What you are asked to do:
Go through the data and copy each line that holds "bass".

Listed records:
----------------

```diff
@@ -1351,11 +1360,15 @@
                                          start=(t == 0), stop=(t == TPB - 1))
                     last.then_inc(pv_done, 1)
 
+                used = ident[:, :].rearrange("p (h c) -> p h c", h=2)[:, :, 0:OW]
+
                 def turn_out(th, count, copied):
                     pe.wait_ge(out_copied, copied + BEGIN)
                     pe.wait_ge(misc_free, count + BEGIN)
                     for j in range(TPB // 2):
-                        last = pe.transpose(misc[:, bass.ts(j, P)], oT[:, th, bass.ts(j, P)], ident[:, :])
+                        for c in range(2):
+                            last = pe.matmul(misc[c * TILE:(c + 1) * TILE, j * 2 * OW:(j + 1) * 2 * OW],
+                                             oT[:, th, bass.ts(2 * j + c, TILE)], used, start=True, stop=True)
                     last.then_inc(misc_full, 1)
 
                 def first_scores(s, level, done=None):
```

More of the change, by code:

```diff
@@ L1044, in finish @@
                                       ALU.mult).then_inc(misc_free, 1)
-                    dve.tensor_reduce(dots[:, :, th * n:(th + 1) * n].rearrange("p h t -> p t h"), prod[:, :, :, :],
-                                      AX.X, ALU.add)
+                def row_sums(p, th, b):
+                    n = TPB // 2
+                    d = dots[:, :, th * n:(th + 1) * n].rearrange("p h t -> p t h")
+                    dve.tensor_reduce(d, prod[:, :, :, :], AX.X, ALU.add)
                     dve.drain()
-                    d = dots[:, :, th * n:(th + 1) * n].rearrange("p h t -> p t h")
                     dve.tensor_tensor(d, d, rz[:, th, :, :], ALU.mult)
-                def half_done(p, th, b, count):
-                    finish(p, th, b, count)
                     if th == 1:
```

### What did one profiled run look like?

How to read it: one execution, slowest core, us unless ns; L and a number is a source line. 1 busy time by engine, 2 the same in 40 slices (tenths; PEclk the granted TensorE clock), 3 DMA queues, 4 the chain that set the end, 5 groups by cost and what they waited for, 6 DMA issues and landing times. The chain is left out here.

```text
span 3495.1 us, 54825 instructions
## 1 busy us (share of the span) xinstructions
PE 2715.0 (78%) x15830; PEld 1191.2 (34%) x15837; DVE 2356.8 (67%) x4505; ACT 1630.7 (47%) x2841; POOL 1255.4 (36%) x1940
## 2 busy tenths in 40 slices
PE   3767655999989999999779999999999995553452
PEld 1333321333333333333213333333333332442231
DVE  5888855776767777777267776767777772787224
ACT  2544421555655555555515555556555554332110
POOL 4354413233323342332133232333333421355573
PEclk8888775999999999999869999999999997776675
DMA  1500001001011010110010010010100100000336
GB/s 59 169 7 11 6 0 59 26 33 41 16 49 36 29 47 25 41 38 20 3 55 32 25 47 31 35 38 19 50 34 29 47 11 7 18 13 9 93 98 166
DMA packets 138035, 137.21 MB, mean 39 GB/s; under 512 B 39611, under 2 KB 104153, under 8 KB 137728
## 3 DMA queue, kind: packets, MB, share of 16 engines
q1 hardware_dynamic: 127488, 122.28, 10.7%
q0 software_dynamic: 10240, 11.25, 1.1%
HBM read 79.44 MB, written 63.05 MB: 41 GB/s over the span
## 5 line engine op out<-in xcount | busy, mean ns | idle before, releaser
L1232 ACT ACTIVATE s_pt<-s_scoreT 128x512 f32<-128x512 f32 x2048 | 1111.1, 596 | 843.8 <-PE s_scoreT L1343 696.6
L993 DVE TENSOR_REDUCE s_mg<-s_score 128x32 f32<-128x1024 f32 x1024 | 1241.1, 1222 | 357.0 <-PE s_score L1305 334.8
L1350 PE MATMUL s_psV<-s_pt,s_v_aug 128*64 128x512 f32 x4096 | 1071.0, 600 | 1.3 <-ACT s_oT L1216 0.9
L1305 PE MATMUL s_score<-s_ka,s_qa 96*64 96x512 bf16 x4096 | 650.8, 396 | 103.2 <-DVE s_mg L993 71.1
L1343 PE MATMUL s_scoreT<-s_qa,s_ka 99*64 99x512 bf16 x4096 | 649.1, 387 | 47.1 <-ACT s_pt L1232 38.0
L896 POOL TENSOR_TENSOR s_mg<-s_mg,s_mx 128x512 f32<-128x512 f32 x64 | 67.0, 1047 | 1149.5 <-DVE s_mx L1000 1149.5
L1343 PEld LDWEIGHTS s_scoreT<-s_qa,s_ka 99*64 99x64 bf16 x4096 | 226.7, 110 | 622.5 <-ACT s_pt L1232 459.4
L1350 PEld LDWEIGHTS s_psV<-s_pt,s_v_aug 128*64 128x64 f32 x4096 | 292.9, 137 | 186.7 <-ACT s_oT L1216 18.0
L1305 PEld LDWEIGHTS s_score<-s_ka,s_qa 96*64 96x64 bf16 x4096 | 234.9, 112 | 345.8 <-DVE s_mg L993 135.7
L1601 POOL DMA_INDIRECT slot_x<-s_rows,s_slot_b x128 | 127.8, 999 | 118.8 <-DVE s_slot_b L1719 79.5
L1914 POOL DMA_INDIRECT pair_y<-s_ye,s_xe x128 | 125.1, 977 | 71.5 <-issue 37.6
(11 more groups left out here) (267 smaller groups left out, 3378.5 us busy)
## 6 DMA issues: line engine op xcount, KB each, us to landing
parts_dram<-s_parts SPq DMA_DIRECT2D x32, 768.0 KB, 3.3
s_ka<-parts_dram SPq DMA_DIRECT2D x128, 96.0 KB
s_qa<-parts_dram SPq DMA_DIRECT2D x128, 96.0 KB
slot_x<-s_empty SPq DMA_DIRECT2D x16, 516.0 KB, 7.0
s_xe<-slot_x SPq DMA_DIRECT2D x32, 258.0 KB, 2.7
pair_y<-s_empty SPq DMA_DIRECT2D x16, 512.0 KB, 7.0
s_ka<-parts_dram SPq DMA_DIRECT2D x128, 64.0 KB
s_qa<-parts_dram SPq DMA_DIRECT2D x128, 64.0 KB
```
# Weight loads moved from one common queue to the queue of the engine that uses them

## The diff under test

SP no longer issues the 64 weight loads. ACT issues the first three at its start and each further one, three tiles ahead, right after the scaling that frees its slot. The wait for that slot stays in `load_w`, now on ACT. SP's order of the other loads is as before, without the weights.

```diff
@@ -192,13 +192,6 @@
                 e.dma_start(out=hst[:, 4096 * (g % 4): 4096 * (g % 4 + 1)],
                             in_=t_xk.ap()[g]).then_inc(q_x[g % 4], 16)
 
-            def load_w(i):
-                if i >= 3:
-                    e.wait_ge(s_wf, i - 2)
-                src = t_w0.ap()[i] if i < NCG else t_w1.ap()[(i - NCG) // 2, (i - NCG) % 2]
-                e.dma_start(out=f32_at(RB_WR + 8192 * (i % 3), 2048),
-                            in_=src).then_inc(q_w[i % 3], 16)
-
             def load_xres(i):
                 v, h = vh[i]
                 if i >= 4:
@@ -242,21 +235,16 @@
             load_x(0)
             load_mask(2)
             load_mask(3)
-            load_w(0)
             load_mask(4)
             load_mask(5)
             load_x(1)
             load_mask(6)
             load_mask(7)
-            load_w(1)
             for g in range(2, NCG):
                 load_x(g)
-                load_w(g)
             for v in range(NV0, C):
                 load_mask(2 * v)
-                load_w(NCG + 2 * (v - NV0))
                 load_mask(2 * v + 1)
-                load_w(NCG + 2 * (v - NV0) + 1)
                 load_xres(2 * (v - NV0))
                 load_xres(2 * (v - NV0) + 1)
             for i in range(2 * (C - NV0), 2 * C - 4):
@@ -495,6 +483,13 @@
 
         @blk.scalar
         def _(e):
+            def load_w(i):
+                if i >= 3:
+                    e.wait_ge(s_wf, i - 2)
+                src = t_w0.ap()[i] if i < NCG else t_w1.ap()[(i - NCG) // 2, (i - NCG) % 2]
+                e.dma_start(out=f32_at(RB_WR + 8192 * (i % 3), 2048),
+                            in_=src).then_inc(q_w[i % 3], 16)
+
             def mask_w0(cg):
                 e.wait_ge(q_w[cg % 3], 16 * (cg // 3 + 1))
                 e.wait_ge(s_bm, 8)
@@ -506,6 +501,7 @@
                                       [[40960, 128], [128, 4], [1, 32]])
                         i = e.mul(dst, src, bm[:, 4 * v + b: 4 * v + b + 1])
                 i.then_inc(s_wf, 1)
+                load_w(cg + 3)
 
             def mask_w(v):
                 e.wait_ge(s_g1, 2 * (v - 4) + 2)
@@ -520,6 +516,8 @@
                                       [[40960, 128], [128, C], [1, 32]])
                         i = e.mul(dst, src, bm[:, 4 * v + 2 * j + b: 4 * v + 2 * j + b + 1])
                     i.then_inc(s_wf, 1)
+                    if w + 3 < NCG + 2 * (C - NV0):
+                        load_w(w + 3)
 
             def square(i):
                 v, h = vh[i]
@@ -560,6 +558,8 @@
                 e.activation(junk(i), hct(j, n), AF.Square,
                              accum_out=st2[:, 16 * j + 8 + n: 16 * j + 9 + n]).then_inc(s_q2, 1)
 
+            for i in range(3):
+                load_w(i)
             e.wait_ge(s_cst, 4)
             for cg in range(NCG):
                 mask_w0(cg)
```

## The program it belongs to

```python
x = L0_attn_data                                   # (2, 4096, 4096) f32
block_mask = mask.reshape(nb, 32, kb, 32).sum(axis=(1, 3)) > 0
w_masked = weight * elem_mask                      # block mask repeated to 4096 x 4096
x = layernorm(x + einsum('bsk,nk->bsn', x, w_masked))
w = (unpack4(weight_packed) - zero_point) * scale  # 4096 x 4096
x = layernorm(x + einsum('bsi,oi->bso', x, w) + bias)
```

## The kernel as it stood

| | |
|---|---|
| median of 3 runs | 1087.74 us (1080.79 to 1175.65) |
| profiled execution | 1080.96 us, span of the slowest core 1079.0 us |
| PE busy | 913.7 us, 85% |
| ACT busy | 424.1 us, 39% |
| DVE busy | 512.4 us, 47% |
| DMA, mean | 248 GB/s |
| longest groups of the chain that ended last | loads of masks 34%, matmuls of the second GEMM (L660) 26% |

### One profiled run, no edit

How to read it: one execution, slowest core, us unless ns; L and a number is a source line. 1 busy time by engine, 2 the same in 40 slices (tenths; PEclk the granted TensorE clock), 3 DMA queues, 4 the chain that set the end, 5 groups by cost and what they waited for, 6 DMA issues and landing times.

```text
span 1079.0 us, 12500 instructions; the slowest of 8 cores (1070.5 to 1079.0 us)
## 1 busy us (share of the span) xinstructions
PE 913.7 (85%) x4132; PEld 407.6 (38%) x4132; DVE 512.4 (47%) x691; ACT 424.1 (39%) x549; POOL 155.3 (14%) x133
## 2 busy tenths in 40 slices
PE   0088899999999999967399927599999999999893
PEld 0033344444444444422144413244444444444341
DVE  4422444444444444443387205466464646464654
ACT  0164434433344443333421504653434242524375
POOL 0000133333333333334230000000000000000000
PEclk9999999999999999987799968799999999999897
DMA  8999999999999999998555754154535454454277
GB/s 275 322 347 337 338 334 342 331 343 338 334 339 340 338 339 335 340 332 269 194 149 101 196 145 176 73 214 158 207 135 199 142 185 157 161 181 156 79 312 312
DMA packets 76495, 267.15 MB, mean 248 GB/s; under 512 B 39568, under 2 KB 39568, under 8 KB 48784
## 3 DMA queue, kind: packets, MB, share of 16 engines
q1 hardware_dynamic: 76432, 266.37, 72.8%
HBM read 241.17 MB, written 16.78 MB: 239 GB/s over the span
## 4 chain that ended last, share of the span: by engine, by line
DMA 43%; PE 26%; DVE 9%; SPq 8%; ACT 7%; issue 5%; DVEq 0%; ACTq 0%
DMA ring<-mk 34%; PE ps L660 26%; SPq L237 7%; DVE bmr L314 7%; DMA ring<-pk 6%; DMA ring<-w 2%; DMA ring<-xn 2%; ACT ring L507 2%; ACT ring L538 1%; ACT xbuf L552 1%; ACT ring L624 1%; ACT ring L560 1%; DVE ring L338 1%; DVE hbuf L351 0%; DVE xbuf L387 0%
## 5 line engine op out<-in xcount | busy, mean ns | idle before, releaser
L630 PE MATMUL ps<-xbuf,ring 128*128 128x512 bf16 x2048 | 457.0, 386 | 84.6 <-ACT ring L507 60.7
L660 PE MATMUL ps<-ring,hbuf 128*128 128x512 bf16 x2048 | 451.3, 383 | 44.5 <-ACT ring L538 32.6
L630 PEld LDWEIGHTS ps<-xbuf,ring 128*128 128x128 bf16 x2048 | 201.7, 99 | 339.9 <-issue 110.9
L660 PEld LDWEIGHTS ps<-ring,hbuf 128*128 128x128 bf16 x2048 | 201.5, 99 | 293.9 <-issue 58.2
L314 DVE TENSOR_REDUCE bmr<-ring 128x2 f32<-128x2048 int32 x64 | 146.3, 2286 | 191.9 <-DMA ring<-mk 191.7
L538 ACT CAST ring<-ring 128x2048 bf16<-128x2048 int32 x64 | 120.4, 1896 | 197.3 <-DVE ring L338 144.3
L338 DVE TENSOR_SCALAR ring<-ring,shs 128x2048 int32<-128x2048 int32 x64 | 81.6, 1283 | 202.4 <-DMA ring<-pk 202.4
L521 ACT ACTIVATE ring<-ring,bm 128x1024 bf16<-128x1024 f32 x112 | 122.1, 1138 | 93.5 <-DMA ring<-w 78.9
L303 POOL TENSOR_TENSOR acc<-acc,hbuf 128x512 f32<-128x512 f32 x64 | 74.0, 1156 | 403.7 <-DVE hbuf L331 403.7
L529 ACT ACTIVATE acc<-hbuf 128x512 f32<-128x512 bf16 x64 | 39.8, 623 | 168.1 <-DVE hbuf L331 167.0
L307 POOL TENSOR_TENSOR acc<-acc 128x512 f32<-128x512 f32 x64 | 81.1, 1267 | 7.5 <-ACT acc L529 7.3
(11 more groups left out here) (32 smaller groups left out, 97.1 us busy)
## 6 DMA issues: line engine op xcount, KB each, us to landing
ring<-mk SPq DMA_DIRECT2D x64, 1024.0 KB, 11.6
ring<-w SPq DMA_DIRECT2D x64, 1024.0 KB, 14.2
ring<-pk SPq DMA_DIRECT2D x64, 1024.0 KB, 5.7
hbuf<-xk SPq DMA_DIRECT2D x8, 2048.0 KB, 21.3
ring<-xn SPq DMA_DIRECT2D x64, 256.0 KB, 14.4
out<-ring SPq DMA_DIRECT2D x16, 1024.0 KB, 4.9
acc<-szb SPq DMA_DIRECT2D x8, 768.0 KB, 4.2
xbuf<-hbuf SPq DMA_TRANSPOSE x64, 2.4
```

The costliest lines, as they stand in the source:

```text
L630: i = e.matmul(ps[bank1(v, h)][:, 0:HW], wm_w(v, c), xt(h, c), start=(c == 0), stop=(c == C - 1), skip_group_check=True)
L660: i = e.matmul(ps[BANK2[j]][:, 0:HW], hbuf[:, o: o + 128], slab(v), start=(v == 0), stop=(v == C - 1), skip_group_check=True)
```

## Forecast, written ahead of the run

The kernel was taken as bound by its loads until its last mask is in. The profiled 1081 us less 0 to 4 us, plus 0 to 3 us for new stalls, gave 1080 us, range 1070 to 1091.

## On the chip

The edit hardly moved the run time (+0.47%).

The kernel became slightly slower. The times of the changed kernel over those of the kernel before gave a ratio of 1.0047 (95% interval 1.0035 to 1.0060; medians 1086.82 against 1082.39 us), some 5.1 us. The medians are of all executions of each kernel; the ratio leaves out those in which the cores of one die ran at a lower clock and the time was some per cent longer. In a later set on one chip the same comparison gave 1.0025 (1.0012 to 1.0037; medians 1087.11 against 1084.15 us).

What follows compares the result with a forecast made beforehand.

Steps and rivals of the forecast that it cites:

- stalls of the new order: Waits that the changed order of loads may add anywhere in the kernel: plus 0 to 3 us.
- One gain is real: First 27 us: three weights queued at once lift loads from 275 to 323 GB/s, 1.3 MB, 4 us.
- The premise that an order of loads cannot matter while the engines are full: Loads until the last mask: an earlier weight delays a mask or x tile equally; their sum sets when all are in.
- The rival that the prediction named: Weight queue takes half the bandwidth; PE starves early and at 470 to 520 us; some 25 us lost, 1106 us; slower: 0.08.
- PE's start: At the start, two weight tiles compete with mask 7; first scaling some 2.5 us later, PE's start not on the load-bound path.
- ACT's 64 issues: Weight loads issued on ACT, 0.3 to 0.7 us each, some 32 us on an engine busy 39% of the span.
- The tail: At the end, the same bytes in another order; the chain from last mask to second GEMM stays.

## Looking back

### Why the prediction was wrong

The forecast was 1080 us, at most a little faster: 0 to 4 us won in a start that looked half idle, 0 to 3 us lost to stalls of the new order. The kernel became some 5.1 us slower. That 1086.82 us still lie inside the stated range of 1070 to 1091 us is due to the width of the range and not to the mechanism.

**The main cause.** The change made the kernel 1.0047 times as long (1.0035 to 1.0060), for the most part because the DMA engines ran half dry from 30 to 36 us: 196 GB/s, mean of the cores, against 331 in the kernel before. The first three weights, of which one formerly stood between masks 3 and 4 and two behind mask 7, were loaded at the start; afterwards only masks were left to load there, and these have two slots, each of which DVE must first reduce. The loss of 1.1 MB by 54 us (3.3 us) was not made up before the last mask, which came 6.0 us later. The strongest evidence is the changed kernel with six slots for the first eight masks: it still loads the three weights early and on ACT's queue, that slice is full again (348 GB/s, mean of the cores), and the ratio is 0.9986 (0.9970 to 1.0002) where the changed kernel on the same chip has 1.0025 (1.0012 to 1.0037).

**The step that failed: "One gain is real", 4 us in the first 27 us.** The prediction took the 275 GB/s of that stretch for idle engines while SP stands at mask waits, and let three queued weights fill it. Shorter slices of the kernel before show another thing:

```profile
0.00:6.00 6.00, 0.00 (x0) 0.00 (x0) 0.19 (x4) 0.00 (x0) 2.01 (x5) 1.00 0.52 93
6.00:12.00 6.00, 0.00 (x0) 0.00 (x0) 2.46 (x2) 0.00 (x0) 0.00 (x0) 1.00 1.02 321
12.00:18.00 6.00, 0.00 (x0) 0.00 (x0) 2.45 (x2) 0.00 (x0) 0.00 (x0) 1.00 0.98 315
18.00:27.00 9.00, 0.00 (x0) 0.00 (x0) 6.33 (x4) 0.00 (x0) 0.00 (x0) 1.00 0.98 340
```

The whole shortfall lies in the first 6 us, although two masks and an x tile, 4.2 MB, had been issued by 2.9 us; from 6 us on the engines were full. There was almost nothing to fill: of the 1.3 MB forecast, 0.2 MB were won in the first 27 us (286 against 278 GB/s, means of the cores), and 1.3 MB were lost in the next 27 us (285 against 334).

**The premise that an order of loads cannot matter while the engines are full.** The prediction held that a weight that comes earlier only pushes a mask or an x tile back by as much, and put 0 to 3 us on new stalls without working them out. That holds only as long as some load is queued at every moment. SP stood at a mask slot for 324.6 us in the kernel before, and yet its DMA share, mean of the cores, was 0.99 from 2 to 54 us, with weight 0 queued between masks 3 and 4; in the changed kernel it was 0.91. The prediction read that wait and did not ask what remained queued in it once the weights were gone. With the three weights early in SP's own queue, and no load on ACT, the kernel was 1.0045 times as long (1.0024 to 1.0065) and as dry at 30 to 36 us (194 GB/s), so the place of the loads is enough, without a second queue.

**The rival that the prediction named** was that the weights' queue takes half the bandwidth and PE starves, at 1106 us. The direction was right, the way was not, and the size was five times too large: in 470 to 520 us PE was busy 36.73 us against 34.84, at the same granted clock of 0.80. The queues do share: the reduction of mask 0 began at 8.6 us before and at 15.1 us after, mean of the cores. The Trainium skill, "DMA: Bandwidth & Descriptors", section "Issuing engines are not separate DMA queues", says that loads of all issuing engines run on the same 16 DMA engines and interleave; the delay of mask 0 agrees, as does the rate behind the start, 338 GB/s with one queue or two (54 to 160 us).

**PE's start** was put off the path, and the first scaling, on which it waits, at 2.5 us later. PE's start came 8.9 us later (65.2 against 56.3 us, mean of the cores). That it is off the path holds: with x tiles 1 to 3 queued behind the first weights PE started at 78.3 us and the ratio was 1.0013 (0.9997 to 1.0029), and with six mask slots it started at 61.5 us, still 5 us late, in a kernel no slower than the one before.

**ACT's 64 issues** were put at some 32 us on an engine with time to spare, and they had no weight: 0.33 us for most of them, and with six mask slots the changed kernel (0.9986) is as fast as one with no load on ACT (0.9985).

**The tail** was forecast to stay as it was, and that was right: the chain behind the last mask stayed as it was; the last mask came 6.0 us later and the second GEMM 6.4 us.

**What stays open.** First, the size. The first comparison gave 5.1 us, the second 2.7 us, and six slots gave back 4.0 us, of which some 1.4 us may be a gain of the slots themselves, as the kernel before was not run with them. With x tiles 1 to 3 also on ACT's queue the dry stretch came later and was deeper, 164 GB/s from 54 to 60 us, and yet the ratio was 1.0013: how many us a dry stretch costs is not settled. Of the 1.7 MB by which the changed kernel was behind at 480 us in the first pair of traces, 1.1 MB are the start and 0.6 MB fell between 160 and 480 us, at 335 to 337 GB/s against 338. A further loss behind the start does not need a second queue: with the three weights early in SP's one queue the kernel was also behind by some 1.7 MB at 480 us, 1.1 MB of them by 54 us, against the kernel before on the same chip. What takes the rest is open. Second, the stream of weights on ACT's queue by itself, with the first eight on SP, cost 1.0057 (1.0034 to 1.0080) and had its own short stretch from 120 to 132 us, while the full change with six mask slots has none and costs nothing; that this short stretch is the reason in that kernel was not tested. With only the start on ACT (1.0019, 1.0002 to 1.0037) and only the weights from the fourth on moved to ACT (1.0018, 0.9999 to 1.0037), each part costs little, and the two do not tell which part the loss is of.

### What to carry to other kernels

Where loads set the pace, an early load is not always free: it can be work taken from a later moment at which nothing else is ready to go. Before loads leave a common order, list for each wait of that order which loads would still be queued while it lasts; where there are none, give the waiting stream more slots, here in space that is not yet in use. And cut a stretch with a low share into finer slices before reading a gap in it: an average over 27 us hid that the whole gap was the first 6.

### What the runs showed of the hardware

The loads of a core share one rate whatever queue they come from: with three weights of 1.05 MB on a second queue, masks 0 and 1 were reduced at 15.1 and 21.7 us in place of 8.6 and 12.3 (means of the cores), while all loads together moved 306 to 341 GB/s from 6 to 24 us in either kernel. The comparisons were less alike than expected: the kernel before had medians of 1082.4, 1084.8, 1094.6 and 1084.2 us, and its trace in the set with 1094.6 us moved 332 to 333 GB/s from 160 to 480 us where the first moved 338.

----------------

The answer:
-                        last = pe.transpose(misc[:, bass.ts(j, P)], oT[:, th, bass.ts(j, P)], ident[:, :])
+                                             oT[:, th, bass.ts(2 * j + c, TILE)], used, start=True, stop=True)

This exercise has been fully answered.